# Goal of the exercise:
Return only this: the line with "for name, factor" and all the lines that follow it below, through the final one, exactly as they are.

[Data excerpts]
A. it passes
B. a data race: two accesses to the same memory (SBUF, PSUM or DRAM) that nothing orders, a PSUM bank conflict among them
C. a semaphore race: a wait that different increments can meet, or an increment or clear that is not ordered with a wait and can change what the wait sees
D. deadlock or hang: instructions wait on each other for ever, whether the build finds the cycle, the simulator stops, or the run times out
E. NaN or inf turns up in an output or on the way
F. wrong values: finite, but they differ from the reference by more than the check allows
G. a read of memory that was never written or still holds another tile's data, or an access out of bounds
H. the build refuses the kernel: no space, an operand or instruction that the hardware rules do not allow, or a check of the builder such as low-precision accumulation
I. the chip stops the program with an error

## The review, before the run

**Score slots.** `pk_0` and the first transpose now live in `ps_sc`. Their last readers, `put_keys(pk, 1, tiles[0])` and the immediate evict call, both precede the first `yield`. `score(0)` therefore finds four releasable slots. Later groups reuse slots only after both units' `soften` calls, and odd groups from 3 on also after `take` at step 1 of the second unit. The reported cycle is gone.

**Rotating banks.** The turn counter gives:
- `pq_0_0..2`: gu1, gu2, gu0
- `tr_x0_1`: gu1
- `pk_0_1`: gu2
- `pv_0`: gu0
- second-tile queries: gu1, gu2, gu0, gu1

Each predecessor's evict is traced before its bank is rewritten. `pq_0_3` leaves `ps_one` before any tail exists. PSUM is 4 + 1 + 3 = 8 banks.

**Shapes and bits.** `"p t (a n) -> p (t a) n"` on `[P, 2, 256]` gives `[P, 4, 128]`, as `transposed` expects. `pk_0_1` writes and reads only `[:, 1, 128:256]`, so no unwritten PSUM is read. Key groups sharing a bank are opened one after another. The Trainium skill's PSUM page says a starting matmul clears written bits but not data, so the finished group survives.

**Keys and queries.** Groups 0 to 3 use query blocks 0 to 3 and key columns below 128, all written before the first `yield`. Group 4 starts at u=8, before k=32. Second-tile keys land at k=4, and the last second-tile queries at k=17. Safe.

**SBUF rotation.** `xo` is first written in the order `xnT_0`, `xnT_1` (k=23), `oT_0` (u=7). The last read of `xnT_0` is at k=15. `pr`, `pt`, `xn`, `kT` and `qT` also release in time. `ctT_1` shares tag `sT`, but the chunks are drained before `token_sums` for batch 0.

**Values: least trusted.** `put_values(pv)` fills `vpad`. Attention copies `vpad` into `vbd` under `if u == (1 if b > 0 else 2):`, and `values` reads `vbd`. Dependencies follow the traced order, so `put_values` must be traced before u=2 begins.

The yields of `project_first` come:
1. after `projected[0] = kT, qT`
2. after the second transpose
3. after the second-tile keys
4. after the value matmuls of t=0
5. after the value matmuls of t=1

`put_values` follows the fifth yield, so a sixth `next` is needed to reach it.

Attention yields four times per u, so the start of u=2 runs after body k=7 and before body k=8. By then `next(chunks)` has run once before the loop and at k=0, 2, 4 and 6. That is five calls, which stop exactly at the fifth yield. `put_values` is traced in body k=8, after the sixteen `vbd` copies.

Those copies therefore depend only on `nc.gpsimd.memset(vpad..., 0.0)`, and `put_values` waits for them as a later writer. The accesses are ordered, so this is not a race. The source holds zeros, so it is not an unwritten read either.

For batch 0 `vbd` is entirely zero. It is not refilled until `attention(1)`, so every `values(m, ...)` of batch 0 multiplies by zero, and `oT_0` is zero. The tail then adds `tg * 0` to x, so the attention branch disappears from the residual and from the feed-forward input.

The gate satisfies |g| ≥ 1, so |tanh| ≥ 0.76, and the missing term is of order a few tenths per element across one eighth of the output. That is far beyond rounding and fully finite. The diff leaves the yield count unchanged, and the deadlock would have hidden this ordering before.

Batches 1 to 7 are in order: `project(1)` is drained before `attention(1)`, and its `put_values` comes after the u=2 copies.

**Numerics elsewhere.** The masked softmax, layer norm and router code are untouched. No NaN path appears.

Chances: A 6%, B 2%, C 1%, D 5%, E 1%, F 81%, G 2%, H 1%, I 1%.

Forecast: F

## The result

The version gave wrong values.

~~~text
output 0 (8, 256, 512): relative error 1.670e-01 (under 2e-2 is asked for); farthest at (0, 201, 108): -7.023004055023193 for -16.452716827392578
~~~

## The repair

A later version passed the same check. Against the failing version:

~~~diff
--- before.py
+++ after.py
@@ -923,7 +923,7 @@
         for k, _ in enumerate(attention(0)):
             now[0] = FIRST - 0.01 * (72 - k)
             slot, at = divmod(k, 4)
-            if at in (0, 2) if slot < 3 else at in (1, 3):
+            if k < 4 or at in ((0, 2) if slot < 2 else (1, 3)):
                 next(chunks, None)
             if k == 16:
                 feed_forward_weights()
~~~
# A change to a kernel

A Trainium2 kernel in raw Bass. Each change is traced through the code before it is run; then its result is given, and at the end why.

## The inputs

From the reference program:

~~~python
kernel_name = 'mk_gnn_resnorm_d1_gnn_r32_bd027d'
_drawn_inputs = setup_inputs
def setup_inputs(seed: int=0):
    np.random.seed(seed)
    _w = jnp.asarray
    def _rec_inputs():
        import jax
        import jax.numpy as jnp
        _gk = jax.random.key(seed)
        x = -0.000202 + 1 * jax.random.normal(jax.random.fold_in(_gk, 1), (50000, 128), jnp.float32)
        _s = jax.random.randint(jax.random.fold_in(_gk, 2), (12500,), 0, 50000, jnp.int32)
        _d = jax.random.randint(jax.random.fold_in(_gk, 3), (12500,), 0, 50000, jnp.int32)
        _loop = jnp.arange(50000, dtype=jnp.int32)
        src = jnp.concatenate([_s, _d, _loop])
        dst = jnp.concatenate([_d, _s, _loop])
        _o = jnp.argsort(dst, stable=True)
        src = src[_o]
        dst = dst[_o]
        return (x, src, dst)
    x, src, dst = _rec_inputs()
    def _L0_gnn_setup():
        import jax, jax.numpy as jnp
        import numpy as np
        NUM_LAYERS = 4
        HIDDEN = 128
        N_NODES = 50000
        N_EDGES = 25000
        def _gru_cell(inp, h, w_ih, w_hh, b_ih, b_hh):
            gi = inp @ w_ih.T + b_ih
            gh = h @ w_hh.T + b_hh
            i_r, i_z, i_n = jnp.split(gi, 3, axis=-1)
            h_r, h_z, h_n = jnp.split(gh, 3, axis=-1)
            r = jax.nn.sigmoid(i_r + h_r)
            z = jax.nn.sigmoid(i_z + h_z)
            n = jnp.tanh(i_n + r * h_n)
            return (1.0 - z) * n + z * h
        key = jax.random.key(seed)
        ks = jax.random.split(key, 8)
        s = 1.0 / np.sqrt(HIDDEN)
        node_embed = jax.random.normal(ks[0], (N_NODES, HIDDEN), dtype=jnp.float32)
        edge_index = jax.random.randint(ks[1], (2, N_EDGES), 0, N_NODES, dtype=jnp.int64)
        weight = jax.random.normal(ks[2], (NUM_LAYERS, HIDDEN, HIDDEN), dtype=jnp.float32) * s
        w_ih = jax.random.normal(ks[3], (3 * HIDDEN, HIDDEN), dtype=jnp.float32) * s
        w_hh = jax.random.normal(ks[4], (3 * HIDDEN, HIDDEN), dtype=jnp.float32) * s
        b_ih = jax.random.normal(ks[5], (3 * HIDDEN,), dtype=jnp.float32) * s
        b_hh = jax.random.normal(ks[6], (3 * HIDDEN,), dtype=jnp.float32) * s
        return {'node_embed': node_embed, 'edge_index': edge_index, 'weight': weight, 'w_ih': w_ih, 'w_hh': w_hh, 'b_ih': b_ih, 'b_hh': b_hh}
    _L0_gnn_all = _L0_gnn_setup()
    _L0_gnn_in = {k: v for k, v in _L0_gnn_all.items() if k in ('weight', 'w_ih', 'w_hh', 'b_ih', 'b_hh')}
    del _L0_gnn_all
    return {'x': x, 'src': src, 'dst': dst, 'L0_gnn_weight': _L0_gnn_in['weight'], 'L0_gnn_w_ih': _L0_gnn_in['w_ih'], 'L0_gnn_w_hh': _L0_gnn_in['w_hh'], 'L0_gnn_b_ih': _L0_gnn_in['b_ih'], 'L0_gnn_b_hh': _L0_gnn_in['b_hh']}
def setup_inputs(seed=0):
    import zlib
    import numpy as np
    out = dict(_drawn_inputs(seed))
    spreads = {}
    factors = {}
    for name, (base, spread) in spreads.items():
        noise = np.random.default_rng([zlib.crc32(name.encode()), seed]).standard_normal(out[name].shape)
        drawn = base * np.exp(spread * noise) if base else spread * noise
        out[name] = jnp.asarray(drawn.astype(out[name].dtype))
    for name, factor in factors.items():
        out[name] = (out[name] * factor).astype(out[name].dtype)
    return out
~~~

# Reply:
    for name, factor in factors.items():
        out[name] = (out[name] * factor).astype(out[name].dtype)
    return out
~~~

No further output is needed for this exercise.